__Work instructions__
The lines to copy run from the one containing "L1_ffn_b1: float32 [8, 256]" to the end of the records below; repeat them exactly and include nothing else.

__Data for analysis__
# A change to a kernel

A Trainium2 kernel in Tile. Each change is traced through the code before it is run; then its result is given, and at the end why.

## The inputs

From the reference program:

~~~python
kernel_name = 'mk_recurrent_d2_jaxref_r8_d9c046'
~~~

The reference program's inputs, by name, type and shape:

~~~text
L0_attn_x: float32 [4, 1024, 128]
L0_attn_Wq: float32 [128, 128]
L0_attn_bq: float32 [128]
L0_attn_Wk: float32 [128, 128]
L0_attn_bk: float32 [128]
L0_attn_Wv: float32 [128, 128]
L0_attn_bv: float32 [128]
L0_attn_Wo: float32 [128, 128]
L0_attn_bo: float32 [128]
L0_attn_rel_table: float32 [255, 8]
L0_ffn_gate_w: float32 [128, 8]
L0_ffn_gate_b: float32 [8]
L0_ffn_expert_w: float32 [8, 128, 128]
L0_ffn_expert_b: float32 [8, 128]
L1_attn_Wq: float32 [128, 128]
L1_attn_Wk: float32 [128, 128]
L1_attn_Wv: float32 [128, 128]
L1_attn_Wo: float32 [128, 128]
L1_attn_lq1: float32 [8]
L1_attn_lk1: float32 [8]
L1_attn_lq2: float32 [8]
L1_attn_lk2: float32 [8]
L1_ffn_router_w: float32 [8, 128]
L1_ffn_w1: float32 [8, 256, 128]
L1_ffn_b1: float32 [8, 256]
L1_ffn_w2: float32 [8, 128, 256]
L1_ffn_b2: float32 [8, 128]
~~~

__Solution to this task__
L1_ffn_b1: float32 [8, 256]
L1_ffn_w2: float32 [8, 128, 256]
L1_ffn_b2: float32 [8, 128]
~~~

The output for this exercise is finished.